El reverso de la medalla, esto es, la lectura positiva, es una vida rebosante de fe, capaz de arrancar las plantas para trasplantarlas a otro lugar, con sólo decirlo; una vida planteada sobre el amor, un amor que se dirige incluso a las personas que nos son hostiles. De este modo, el fruto se hace visible, concreto, y el creyente se convierte en imitador del Padre que está en los cielos. Debemos seguir los buenos ejemplos de los otros, debemos dejar a nuestra espalda una estela luminosa de bien. Seguir a Jesucristo, con fidelidad y amor, es garantía segura de llevar una vida rica en frutos que permanecen.


ORATIO

¡Tarde te amé, hermosura tan antigua y tan nueva, tarde te amé! Y he aquí que tú estabas dentro de mí y yo fuera, y por fuera te buscaba; y deforme como era, me lanzaba sobre estas cosas hermosas que tú creaste. Tú estabas conmigo, mas yo no estaba contigo. Reteníanme lejos de ti aquellas cosas que, si no estuviesen en ti, no serían. Llamaste y clamaste, y rompiste mi sordera; brillaste y resplandeciste, y fugaste mi ceguera; exhalaste tu perfume y respiré, y suspiro por ti; gusté de ti, y siento hambre y sed; me tocaste, y abraseme en tu paz (Agustín, Las confesiones, X, 27,37, BAC, Madrid 51968, p. 434).


CONTEMPLATIO

Hijo amadísimo, lo primero que quiero enseñarte es que ames al Señor, tu Dios, con todo tu corazón y con todas tus fuerzas; sin ello no hay salvación posible.

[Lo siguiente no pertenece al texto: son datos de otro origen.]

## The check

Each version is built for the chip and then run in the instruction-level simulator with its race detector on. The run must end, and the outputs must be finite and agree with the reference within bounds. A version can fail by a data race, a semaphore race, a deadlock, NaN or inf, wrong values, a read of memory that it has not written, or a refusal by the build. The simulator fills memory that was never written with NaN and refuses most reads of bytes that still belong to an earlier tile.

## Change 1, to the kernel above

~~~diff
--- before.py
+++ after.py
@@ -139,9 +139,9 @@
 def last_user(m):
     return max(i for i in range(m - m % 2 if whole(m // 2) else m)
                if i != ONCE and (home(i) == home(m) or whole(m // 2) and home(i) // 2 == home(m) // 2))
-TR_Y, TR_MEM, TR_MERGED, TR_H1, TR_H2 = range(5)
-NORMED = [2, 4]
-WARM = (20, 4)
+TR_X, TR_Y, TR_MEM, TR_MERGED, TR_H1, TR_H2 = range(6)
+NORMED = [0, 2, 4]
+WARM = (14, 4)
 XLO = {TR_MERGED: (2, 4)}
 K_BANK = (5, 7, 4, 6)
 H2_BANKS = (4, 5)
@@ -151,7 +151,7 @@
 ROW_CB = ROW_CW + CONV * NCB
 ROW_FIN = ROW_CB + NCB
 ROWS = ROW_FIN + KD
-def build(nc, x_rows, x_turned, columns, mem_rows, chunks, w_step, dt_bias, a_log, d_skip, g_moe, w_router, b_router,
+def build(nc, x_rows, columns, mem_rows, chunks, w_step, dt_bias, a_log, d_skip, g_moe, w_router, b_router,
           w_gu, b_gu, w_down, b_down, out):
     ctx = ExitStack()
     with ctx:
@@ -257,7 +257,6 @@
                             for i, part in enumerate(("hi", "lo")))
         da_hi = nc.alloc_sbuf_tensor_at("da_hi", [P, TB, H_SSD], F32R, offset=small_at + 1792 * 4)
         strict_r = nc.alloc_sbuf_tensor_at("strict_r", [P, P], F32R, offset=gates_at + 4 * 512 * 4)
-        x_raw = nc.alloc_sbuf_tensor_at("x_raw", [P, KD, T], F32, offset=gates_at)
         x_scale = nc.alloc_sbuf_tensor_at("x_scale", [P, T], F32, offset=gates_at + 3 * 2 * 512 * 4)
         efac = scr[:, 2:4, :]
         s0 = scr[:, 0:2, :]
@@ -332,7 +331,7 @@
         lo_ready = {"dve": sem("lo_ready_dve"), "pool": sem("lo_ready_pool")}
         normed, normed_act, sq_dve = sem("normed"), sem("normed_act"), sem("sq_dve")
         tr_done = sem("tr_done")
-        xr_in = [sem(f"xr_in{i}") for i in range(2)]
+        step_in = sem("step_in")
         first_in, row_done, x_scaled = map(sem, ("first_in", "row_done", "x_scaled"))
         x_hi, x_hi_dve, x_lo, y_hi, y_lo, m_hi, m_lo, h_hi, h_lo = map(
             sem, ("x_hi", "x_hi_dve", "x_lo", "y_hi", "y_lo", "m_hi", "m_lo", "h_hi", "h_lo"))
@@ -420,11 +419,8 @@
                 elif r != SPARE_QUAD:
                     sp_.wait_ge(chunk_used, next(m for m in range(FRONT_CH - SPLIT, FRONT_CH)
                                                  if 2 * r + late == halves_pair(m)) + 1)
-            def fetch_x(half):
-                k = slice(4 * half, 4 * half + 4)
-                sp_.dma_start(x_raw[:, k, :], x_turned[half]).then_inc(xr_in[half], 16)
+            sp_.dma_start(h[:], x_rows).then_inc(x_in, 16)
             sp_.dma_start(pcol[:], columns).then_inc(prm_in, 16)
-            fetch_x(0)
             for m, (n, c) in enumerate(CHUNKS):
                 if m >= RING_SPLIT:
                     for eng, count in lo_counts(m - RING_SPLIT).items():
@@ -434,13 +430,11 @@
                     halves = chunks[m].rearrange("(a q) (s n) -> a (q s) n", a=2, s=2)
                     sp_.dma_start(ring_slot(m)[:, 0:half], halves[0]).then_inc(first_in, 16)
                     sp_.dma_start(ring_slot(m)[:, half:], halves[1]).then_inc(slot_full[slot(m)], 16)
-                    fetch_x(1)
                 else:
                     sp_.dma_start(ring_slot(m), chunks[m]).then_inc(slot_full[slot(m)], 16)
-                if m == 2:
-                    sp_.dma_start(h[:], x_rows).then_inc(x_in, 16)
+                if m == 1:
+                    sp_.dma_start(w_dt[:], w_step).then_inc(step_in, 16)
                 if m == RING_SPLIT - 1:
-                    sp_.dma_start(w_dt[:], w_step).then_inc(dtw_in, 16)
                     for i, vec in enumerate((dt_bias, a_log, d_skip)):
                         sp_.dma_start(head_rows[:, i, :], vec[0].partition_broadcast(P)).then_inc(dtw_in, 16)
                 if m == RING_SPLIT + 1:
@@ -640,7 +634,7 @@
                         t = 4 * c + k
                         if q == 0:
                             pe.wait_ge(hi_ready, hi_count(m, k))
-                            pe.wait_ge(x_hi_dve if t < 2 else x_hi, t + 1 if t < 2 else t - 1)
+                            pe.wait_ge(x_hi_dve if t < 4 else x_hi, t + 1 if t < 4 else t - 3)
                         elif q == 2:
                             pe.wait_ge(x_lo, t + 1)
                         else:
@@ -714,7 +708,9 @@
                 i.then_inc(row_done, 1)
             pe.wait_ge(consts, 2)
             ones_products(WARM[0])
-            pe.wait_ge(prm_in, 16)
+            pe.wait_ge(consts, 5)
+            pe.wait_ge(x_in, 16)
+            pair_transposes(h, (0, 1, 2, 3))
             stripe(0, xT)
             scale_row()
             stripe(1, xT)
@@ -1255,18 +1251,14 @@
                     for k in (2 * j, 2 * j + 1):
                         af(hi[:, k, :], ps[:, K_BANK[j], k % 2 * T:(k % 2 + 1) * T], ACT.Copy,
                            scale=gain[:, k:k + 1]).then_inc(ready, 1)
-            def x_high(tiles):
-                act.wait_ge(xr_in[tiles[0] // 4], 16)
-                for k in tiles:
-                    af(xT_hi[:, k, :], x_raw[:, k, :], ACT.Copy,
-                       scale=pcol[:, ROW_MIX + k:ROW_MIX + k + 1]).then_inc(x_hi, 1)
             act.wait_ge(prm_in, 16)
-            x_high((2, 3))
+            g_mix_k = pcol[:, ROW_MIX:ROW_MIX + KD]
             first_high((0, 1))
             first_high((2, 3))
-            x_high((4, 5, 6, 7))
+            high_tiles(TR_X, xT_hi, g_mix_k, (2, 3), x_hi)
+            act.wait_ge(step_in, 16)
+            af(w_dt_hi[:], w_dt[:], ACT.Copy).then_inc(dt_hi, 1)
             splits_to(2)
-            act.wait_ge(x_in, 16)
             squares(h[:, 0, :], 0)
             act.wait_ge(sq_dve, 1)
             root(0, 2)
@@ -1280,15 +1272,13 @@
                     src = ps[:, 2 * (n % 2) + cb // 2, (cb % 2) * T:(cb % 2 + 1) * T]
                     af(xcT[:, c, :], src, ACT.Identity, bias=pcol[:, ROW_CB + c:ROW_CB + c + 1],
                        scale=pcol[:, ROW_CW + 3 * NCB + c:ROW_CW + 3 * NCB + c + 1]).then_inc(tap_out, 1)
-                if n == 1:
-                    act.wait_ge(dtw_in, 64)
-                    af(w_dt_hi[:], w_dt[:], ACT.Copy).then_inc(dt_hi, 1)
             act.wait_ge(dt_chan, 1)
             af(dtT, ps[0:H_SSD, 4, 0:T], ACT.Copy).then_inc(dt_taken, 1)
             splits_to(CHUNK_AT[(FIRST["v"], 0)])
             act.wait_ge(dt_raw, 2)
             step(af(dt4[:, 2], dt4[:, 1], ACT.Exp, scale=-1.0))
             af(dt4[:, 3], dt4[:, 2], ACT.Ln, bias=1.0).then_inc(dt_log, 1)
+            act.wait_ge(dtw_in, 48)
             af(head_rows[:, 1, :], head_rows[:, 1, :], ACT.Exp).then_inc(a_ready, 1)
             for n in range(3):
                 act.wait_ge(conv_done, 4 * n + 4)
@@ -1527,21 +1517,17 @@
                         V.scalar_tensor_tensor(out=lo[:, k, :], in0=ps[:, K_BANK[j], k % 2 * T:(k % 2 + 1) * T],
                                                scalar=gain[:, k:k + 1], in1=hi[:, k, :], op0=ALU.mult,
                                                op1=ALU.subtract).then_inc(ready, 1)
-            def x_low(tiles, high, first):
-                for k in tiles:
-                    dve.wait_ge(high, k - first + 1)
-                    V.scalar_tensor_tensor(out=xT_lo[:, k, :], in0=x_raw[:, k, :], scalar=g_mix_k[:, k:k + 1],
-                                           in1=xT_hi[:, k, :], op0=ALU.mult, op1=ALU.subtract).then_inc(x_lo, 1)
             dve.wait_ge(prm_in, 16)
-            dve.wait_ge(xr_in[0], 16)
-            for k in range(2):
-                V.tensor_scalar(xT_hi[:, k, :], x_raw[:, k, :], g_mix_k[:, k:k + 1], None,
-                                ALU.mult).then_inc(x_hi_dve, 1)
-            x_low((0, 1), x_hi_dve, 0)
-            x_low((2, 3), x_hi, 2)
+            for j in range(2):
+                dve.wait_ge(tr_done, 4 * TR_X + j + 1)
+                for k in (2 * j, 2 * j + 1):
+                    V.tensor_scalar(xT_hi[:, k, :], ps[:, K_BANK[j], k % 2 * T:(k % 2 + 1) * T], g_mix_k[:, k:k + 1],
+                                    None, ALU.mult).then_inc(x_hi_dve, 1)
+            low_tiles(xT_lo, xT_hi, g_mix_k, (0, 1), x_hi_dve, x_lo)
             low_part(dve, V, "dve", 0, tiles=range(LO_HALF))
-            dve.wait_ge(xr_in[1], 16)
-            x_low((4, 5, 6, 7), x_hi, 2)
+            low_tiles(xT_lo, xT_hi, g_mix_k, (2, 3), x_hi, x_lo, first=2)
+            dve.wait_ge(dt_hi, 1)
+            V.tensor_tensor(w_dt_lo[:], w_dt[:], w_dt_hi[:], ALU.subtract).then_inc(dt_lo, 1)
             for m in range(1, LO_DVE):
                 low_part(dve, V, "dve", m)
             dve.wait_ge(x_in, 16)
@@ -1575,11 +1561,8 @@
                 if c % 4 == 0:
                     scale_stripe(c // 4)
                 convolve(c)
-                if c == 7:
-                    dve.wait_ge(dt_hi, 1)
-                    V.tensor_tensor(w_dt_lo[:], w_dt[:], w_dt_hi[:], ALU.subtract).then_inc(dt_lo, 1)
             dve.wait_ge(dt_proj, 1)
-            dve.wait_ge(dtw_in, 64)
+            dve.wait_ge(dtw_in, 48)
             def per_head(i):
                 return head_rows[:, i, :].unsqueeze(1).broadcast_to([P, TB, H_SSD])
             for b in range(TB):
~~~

Hijo, debes guardarte de todo aquello que sabes que desagrada a Dios, esto es, de todo pecado mortal, de tal manera que has de estar dispuesto a sufrir toda clase de martirios antes que cometer un pecado mortal.

Además, si el Señor permite que te aflija alguna tribulación, debes soportarla generosamente y con acción de gracias, pensando que es para tu bien y que es posible que la hayas merecido. Y, si el Señor te concede prosperidad, debes darle gracias con humildad y vigilar que no sea en detrimento tuyo, por vanagloria o por cualquier otro motivo, porque los dones de Dios no han de ser causa de que le ofendas.

Asiste, de buena gana y con devoción, al culto divino y, mientras estés en el templo, guarda recogida la mirada y no hables sin necesidad, sino ruega devotamente al Señor, con oración vocal o mental.

Ten piedad con los pobres, desgraciados y afligidos, y ayúdales y consuélales según tus posibilidades. Da gracias a Dios por todos sus beneficios y así te harás digno de recibir otros mayores. Con tus súbditos, obra con toda rectitud y justicia, sin desviarte a la derecha ni a la izquierda; ponte siempre más del lado del pobre que del rico, hasta que averigües de qué lado está la razón. Pon la mayor diligencia en que todos tus súbditos vivan en paz y con justicia, sobre todo las personas eclesiásticas y religiosas.

Sé devoto y obediente a nuestra madre, la Iglesia romana, y al sumo pontífice, nuestro padre espiritual. Esfuérzate en alejar de tu territorio toda clase de pecado, principalmente la blasfemia y la herejía.

Hijo amadísimo, llegado al final, te doy toda la bendición que un padre amante puede dar a su hijo; que la santísima Trinidad y todos los santos te guarden de todo mal. Y que el Señor te dé la gracia de cumplir su voluntad, de tal manera que reciba de ti servicio y honor, y así, después de esta vida, los dos lleguemos a verlo, amarlo y alabarlo sin fin. Amén.


ACTIO

Repite con frecuencia y vive hoy la Palabra:

«Fui yo quien os elegí a vosotros. Y os he destinado para que vayáis y deis fruto abundante y duradero» (Jn 15,16).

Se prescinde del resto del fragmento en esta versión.